Table Admin

Gene Selection Procedure

a.Gene predictions from sequence analysis

Brief description of the gene selection process (by Tom Walk and Sue Rhee).

Of the 1577 enzymatic reactions in AraCyc (as of February, 2007), 418 are not associated with any enzymes. A series of approaches have been employed to link Arabidopsis gene products with these reactions:
1) Attributes of reactions lacking enzymes have been assembled. This information includes Enzyme Commission (EC) number, reactants, products and pathway context from AraCyc and MetaCyc.
2) From above information, a set of 228 EC numbers has been generated for searching the databases UniProt, Genbank, and BRENDA for sequences of proteins catalyzing these reactions in Arabidopsis or other organisms. These searches yielded 36954 sequences for 198 EC numbered reactions.
3) The sequence analysis tools BLAST and Hmmer were used to search for Arabidopsis sequences for 180 EC numbers with at least five associated protein sequences in other organisms. This search has yielded 1076 genes with products matched to 150 EC numbered reactions. Genes already annotated in AraCyc and those with experimentally verified evidence were filtered out of the analysis, bringing the total number of genes remaining in the analysis to 324 covering 79 EC numbered reactions.
4) Further review of the expression patterns of the target gene and expression patterns of paralogs in leaves, strength of matching on the basis of expectation values returned by BLAST and Hmmer, along with consideration of current gene ontology annotations were then conducted to rank potential target genes.
5) Only genes available in homozygous mutant lines from Salk were considered in the final analysis.
6) These genes were checked for pathway links and relation of target reactions to identifiable metabolites. This led us to the selection of the 8 genes listed in table.

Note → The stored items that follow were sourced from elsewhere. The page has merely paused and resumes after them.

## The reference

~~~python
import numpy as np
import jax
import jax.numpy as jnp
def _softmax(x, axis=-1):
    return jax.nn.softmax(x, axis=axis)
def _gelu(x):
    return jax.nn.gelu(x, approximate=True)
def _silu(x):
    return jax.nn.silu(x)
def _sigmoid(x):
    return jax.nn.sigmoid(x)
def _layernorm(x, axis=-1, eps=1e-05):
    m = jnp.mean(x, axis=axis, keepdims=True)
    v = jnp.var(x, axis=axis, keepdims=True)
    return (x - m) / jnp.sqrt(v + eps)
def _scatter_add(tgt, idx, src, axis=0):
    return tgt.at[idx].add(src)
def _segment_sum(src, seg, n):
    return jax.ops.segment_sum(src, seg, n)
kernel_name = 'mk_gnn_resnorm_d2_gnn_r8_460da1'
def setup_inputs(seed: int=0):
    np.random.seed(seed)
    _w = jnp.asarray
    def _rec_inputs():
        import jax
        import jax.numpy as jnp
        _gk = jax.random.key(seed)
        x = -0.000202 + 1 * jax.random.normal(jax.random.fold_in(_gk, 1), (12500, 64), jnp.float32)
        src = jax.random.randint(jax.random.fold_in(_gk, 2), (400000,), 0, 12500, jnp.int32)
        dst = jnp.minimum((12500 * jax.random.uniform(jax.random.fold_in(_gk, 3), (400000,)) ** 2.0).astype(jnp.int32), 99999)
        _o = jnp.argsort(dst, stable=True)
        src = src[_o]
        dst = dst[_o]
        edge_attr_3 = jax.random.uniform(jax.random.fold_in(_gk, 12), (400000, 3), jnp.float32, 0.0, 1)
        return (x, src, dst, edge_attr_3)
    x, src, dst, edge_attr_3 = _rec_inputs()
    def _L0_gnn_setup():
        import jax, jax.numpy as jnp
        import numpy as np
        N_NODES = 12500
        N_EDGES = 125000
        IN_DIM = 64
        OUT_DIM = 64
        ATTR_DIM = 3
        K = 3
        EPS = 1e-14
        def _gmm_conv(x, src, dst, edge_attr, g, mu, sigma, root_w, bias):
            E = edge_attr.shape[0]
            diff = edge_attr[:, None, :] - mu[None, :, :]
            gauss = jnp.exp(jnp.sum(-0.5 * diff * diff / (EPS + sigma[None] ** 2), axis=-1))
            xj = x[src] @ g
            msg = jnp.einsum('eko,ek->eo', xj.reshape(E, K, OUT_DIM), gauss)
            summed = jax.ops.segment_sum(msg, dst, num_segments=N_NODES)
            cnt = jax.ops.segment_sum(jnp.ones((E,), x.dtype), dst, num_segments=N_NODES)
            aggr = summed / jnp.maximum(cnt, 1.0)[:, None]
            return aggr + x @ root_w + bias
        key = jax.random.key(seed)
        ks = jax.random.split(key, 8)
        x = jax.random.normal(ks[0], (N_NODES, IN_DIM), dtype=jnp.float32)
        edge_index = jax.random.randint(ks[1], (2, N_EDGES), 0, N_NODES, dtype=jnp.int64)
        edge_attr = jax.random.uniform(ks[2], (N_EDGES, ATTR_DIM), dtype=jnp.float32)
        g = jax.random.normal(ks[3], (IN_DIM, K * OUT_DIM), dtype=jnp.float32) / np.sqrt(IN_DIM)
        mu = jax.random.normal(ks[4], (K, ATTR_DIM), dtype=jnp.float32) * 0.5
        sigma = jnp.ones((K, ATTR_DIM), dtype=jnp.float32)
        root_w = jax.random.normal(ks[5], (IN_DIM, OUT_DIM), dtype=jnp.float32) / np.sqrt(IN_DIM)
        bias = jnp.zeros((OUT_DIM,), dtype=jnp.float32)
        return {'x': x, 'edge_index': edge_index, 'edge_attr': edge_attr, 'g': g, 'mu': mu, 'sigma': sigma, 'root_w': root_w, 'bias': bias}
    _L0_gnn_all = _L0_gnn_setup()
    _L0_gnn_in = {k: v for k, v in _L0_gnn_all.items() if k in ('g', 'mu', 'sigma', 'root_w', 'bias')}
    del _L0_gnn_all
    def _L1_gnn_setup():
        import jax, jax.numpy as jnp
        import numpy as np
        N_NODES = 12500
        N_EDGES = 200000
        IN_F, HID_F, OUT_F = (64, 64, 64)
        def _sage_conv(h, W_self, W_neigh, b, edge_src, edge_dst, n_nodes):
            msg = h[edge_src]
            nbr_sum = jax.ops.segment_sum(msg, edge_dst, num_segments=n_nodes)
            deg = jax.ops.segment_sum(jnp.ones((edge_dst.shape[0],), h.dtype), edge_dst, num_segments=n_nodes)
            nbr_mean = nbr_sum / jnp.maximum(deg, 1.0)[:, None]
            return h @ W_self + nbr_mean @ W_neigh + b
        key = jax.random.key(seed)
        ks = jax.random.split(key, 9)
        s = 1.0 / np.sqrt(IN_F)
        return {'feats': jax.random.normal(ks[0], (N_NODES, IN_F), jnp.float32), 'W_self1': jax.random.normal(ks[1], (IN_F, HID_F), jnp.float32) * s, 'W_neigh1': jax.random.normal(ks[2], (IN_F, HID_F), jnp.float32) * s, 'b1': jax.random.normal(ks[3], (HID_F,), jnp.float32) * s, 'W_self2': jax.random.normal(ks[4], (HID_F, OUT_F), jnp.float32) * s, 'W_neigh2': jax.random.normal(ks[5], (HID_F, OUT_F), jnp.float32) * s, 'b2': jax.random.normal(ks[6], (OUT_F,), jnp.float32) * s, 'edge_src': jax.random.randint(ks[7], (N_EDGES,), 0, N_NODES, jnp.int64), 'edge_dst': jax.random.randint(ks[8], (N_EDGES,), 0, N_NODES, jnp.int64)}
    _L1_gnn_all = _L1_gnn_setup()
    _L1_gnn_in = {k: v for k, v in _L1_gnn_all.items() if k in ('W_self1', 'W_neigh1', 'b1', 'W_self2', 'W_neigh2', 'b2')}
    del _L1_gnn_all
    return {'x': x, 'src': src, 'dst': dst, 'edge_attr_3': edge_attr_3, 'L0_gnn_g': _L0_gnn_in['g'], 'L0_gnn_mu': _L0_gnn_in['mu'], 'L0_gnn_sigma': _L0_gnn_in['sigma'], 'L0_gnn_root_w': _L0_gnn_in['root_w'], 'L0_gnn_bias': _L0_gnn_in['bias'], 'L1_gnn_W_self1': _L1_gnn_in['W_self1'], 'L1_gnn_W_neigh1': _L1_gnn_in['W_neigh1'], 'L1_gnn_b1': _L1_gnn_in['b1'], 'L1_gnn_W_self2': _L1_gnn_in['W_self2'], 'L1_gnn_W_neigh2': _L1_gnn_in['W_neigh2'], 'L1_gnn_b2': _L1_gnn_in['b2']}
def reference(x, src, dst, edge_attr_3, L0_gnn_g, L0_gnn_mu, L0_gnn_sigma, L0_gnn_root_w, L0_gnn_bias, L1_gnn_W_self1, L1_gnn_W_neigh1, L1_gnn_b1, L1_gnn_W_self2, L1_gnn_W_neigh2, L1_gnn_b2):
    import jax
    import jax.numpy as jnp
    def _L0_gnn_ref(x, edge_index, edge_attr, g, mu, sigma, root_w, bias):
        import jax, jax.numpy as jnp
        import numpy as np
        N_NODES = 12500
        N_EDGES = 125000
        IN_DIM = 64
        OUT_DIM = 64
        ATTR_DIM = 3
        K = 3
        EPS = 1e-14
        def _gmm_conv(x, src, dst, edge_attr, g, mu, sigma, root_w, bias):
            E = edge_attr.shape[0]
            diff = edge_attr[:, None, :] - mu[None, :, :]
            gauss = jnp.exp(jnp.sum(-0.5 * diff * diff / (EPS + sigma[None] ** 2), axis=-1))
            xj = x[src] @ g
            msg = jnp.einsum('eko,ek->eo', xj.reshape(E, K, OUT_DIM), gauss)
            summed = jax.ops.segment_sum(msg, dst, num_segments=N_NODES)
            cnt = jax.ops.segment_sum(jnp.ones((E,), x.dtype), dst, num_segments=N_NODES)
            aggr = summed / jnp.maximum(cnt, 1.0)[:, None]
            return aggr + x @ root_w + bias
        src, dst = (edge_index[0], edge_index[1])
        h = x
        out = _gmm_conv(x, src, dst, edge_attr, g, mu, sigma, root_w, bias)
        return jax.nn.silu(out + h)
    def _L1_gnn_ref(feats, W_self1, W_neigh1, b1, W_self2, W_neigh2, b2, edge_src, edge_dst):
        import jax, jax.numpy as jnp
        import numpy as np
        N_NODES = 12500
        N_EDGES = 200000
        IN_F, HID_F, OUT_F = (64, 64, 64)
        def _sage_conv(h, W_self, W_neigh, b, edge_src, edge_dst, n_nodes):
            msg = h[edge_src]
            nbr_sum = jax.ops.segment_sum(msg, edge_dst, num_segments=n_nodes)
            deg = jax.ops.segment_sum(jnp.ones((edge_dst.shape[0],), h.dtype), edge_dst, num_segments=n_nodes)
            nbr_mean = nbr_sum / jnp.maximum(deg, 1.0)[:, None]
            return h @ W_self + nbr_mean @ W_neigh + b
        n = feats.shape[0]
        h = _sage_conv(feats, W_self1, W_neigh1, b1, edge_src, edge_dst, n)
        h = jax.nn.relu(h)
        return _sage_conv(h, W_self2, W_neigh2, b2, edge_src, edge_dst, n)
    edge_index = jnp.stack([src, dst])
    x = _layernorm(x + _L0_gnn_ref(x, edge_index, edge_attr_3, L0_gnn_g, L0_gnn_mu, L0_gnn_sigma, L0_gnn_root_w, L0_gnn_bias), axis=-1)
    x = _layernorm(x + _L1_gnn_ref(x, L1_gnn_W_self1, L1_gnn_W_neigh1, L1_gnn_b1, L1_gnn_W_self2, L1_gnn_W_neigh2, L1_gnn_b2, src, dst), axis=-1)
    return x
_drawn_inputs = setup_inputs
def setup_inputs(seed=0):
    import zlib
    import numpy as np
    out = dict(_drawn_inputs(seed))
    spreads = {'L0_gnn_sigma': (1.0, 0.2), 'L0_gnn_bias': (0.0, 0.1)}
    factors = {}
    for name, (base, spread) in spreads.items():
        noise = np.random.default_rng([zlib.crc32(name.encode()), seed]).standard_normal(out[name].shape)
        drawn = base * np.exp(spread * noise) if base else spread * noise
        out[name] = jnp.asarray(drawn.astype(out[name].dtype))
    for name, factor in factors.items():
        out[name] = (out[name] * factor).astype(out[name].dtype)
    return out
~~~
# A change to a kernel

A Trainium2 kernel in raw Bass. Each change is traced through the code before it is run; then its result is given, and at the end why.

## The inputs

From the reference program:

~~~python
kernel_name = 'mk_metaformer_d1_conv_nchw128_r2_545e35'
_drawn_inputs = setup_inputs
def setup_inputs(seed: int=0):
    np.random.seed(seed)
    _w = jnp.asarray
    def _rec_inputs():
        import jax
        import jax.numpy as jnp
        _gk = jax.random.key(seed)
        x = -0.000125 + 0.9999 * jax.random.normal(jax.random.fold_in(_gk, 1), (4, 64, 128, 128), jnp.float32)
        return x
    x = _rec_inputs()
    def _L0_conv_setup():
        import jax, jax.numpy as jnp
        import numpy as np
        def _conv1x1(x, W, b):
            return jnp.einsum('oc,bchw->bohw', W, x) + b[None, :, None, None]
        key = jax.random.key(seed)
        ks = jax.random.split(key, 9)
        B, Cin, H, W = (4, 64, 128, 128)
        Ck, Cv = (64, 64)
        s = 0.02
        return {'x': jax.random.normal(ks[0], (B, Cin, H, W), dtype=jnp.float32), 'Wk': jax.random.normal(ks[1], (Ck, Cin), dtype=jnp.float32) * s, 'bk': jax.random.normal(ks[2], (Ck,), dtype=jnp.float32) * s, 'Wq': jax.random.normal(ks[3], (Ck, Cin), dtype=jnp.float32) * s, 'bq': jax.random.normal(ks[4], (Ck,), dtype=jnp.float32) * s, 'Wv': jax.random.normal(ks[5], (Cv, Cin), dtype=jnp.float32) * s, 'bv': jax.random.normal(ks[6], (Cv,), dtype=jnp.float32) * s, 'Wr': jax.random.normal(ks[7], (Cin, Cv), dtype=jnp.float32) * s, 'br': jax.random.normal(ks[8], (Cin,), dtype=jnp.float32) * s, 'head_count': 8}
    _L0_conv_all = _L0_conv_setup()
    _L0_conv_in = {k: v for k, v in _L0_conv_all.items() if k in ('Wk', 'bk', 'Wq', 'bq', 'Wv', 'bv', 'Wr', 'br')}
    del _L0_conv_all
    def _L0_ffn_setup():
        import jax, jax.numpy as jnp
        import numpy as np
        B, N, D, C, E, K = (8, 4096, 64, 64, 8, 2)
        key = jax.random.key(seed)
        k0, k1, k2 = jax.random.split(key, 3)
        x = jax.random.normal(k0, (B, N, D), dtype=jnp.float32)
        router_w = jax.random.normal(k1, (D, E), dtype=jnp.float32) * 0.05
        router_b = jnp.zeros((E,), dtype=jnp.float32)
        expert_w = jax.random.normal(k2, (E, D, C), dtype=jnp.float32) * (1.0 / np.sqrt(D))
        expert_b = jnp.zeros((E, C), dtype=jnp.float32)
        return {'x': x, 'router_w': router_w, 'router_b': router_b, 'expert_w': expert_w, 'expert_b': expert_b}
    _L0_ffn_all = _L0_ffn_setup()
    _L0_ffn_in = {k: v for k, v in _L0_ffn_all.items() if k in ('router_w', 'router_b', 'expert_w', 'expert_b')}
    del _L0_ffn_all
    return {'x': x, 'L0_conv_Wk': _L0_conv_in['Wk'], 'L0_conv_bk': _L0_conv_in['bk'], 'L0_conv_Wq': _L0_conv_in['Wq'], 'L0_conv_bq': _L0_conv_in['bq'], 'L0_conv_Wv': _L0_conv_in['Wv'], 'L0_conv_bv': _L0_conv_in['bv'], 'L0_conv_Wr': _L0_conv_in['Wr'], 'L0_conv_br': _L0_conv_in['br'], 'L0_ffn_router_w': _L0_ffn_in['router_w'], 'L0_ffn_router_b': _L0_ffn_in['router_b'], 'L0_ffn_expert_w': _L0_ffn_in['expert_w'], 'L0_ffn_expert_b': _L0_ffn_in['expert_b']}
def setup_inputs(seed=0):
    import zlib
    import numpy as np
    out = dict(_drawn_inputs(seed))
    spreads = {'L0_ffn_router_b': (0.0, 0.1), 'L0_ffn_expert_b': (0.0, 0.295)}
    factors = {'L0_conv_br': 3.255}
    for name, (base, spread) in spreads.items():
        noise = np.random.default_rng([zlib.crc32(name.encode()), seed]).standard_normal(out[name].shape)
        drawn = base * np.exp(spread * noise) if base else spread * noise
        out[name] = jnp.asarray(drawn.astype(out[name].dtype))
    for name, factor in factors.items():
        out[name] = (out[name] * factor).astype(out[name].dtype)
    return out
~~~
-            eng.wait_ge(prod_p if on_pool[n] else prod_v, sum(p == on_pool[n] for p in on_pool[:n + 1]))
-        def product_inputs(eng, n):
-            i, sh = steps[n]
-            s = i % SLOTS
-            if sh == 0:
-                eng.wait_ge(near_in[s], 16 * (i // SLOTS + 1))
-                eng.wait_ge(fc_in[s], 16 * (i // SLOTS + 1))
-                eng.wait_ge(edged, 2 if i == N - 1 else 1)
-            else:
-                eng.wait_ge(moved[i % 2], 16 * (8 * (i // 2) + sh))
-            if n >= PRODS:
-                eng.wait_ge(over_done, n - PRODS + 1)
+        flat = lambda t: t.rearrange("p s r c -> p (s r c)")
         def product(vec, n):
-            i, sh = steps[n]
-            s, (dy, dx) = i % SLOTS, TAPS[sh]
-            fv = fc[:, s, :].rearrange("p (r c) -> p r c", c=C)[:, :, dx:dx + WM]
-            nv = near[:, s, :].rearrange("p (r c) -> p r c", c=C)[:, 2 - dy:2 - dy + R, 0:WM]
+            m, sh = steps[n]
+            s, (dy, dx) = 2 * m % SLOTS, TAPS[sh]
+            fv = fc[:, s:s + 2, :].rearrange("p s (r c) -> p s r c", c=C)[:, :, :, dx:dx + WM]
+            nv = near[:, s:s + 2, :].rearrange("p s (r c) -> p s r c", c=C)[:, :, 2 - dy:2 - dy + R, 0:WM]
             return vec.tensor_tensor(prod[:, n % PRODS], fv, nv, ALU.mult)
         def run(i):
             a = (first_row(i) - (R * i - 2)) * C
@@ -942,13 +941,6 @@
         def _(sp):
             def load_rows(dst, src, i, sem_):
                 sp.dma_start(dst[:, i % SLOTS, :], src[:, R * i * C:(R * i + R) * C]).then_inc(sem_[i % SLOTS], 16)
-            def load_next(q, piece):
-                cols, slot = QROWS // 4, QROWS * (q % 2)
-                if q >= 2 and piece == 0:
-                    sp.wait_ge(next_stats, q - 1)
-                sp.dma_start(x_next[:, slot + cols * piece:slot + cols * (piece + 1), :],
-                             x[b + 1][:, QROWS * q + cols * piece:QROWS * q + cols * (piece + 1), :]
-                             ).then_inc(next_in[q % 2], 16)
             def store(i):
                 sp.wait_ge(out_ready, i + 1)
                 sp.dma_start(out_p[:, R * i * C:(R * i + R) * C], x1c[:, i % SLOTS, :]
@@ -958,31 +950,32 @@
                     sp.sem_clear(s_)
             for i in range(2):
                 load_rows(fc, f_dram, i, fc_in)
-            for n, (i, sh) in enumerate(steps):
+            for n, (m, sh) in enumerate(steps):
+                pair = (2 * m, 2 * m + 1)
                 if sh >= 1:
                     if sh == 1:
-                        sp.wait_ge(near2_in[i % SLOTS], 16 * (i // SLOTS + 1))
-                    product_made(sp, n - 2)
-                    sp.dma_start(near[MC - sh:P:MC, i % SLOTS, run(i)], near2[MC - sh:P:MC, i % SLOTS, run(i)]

b. Gene predictions from association network in collaboration with Insuk Lee and Ed Marcotte Link

The association network utilizes a number of genome features that allow for prediction of protein functions that have not been experimentally characterized. These features include sequence homology, coexpression with genes of known function, information mined from literature, and similarity of phylogeny with genes of known function.See Marcotte’s lab website for more details. The following is a brief description of the critiera used to generate the linked table. After making gene predictions for validated pathways , filtering and scoring methods similar to those used in sequence analysis were applied. Availability of homozygous mutant lines is checked. MCL cluster size and BLAST analysis of the Arabidopsis proteome are taken as indicators of gene family size. In addition, expression in leaf tissue is checked in a set of Affymetrix microarrays. Finally, Gene Ontology terms and evidence codes are checked for previously known functions and the level of supporting evidence. Only genes expressed in leaves of 2 week old plants, with little or no homologue expression, and no existing experimental evidence for molecular function are to be considered. Furthermore, as an objective is to find enzymes for reactions currently lacking any known catalysts, genes are removed from consideration if there is homology with an existing pathway gene.